- EXERCISE AIM:
Search the data for "every". Each line containing it is to be copied.

- EXTRACTED DATA:
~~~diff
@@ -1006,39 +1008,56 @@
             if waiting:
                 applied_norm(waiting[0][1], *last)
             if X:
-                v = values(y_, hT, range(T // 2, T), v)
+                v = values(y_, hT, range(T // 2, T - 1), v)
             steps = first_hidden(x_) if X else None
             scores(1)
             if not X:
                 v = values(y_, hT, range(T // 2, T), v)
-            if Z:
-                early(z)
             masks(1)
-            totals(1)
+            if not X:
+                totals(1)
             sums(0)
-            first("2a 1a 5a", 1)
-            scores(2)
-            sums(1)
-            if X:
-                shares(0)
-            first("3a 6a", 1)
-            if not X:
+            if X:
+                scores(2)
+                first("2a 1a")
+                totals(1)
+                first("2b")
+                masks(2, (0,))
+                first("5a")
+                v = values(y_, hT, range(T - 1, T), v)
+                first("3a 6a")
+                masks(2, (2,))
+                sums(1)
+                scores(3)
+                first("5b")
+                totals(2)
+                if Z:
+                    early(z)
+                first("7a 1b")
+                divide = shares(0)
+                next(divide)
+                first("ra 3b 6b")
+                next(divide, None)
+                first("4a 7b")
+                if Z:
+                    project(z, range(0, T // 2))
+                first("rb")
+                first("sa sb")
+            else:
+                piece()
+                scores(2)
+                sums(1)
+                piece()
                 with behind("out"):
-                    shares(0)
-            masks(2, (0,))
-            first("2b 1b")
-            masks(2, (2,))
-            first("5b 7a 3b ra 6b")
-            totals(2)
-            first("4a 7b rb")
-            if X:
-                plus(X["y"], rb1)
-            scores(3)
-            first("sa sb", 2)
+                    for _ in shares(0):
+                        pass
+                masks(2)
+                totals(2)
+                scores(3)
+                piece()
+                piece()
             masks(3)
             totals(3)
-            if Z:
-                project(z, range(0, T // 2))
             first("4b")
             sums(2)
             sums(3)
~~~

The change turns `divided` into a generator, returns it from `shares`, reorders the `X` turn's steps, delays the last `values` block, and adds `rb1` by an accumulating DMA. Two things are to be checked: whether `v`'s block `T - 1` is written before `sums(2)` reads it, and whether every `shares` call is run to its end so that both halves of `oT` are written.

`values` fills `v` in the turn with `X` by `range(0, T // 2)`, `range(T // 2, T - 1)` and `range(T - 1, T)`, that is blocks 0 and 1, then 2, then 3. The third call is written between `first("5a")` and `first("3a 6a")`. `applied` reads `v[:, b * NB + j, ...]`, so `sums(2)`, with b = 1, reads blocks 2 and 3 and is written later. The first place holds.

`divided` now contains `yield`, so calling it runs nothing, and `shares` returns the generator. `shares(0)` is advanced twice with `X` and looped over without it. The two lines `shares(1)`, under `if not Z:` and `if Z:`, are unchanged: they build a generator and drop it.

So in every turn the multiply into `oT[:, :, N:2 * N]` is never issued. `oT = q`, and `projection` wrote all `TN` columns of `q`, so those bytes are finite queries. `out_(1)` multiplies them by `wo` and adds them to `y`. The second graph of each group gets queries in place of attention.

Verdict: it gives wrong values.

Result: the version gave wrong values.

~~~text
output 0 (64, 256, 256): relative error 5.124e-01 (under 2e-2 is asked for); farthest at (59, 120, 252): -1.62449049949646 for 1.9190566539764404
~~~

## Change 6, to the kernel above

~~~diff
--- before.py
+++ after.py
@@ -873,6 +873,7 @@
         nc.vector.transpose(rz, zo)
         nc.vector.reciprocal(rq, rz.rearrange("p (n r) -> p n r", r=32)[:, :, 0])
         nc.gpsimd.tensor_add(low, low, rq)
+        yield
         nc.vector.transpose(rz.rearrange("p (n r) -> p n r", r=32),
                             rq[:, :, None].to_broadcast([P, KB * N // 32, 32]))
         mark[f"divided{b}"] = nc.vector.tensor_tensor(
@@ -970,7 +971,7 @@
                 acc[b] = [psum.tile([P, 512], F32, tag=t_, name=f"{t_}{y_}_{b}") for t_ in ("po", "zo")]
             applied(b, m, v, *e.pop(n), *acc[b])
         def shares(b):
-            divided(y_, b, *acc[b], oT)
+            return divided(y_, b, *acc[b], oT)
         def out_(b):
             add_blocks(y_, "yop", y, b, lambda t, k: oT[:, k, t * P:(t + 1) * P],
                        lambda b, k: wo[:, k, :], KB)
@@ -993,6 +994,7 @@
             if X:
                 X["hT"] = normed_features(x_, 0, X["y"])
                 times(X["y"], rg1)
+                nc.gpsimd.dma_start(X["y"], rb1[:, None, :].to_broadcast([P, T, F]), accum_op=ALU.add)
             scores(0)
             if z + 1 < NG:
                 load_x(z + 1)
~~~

- RESULT OF THIS TASK:
The change turns `divided` into a generator, returns it from `shares`, reorders the `X` turn's steps, delays the last `values` block, and adds `rb1` by an accumulating DMA. Two things are to be checked: whether `v`'s block `T - 1` is written before `sums(2)` reads it, and whether every `shares` call is run to its end so that both halves of `oT` are written.
So in every turn the multiply into `oT[:, :, N:2 * N]` is never issued. `oT = q`, and `projection` wrote all `TN` columns of `q`, so those bytes are finite queries. `out_(1)` multiplies them by `wo` and adds them to `y`. The second graph of each group gets queries in place of attention.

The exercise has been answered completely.